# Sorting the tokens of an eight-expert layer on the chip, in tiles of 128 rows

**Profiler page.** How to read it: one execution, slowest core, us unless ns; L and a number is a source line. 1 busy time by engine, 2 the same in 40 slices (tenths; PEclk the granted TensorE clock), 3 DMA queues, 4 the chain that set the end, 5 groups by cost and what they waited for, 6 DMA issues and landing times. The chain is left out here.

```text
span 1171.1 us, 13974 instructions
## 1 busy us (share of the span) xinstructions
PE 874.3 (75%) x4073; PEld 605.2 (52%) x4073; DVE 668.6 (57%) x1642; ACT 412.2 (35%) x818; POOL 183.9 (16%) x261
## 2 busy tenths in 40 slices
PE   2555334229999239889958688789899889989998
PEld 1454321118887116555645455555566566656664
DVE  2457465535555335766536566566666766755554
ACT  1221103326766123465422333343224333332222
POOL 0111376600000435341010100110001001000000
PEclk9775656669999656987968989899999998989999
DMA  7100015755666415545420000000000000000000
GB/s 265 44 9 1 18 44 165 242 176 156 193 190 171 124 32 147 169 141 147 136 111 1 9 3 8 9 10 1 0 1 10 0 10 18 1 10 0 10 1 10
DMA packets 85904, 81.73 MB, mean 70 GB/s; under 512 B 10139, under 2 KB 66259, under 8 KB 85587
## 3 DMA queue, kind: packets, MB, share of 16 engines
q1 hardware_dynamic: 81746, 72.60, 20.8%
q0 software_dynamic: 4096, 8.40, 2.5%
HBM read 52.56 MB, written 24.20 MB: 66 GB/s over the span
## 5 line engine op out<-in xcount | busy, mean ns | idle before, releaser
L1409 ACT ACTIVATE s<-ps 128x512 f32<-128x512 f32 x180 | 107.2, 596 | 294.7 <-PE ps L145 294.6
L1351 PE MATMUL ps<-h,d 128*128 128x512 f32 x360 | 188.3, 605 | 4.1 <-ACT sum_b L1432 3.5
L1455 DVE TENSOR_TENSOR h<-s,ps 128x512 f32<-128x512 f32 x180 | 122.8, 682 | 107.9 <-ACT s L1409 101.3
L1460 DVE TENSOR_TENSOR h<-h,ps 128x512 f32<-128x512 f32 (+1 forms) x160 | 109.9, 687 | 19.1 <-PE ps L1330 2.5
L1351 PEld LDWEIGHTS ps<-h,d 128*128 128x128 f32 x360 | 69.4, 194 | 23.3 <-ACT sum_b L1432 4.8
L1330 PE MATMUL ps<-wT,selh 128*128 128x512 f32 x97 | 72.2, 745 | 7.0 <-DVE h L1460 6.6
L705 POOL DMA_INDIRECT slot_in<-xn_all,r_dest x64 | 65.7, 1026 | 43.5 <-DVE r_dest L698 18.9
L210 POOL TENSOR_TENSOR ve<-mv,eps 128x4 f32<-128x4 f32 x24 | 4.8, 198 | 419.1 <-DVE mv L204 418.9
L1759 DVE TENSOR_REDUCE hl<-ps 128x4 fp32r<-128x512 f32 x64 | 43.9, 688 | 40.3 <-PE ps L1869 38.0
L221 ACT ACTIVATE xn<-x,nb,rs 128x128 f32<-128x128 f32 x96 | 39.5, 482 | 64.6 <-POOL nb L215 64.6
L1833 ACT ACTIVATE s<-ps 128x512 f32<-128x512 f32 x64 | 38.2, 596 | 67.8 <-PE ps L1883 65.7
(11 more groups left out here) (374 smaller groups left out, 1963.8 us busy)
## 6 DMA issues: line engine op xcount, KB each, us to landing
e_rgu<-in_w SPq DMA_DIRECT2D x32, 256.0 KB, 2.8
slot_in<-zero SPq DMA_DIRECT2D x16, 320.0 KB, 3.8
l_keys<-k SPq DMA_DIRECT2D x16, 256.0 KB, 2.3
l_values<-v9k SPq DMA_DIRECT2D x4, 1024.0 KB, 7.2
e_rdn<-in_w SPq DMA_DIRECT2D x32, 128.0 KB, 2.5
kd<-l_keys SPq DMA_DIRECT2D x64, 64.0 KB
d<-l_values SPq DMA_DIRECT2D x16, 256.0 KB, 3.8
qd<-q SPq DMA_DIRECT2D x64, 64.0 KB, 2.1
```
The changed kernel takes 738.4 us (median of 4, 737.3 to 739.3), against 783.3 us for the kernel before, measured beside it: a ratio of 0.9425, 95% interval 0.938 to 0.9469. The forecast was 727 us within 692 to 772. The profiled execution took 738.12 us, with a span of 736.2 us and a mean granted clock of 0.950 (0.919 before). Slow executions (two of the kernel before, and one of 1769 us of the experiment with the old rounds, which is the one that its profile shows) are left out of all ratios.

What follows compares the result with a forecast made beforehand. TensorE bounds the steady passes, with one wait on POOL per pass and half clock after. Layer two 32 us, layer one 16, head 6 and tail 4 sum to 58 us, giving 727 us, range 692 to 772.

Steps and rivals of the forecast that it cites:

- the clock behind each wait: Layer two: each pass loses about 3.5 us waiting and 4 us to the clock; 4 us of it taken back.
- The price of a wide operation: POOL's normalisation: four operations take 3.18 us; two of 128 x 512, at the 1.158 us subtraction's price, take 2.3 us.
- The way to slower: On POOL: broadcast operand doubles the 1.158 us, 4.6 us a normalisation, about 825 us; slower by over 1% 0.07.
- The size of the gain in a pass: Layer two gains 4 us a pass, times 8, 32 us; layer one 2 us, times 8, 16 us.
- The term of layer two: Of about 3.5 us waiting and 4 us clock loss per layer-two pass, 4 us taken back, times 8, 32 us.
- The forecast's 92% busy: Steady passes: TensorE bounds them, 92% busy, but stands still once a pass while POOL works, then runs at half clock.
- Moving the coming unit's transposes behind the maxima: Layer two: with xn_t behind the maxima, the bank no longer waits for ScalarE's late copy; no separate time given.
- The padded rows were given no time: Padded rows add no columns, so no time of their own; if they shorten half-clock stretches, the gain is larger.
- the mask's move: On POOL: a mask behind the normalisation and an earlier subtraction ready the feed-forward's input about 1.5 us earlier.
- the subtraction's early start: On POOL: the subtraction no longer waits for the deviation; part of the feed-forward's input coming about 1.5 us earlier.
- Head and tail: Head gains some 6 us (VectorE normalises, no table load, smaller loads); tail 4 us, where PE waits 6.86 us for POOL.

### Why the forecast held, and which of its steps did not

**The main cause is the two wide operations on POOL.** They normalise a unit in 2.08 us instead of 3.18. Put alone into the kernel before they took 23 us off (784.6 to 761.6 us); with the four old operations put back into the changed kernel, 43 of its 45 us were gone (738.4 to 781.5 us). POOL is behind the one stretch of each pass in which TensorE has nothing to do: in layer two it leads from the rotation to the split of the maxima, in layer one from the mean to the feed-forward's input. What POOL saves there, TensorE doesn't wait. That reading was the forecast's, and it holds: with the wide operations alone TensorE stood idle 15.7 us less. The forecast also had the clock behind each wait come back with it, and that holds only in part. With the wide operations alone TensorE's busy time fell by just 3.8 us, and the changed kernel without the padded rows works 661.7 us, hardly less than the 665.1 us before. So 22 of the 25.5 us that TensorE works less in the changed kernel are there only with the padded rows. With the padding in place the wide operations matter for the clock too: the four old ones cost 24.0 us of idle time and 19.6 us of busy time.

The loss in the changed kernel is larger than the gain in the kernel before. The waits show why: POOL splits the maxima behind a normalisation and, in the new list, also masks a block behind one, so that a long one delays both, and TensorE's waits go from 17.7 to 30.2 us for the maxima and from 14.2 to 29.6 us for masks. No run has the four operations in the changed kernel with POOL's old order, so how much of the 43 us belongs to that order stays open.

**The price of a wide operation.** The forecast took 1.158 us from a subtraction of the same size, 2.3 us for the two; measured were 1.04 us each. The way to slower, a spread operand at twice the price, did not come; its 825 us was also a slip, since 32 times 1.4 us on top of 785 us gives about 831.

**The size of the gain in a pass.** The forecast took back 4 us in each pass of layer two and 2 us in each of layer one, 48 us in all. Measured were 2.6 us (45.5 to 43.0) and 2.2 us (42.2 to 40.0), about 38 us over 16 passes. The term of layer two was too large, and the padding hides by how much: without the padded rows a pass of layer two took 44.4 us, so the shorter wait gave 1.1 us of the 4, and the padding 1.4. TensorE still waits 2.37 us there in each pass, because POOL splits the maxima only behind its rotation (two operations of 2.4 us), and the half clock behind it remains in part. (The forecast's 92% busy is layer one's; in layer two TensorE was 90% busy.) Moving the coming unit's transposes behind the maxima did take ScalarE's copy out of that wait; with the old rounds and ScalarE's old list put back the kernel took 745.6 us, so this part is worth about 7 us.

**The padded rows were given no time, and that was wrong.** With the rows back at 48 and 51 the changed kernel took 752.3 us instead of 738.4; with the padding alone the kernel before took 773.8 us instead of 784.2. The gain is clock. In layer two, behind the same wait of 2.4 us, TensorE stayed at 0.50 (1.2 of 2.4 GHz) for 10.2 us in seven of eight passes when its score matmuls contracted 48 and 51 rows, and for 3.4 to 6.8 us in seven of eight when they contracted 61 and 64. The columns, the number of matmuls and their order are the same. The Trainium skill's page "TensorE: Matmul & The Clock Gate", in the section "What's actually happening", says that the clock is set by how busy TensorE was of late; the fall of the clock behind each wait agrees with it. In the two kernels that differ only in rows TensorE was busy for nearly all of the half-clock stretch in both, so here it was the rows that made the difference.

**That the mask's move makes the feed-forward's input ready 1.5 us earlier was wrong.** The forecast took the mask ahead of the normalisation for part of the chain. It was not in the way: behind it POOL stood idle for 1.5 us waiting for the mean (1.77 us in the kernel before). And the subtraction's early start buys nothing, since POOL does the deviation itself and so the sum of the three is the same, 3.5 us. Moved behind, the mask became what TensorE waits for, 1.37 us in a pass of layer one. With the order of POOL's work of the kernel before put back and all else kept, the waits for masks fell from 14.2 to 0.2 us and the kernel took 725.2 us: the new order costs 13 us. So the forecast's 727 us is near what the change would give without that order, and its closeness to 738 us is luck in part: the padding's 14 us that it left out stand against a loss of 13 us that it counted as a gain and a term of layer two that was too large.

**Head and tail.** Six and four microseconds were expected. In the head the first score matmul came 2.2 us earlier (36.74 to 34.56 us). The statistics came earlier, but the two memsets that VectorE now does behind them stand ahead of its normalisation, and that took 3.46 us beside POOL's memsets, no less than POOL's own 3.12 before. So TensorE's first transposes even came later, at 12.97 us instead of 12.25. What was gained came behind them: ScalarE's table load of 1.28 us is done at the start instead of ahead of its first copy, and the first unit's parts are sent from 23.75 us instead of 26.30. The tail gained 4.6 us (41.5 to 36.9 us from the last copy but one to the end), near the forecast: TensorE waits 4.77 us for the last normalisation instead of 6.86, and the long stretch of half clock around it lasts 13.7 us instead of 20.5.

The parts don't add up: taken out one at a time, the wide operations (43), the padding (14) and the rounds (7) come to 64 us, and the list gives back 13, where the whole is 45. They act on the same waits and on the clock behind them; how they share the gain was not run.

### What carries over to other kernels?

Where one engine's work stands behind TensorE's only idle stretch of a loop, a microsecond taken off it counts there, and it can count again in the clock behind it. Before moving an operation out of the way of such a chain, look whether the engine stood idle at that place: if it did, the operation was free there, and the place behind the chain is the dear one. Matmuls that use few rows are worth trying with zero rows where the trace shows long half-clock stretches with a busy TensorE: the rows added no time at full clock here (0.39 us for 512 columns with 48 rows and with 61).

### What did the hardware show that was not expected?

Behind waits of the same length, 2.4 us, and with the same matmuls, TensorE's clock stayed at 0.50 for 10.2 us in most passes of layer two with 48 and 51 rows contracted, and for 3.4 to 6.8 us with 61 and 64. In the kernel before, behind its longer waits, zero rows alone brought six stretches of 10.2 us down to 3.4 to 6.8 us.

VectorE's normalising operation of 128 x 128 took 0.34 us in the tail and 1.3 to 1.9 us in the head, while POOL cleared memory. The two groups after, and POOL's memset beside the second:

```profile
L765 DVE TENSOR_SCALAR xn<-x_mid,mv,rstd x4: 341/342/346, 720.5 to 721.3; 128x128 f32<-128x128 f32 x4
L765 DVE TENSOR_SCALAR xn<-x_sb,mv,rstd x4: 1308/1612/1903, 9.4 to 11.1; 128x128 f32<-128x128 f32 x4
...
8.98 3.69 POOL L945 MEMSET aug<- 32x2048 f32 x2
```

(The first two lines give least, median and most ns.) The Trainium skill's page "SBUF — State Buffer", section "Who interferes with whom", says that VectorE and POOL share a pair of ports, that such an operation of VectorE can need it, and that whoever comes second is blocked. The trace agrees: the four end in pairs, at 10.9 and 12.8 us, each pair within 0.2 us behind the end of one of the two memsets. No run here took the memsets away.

:::

EXERCISE DETAILS: Look above for the line with "- The padded" and the line with "### Why the"; transcribe both and all lines in between, exactly, and nothing else.

REPLY TO THE TASK:
- The padded rows were given no time: Padded rows add no columns, so no time of their own; if they shorten half-clock stretches, the gain is larger.
- the mask's move: On POOL: a mask behind the normalisation and an earlier subtraction ready the feed-forward's input about 1.5 us earlier.
- the subtraction's early start: On POOL: the subtraction no longer waits for the deviation; part of the feed-forward's input coming about 1.5 us earlier.
- Head and tail: Head gains some 6 us (VectorE normalises, no table load, smaller loads); tail 4 us, where PE waits 6.86 us for POOL.

### Why the forecast held, and which of its steps did not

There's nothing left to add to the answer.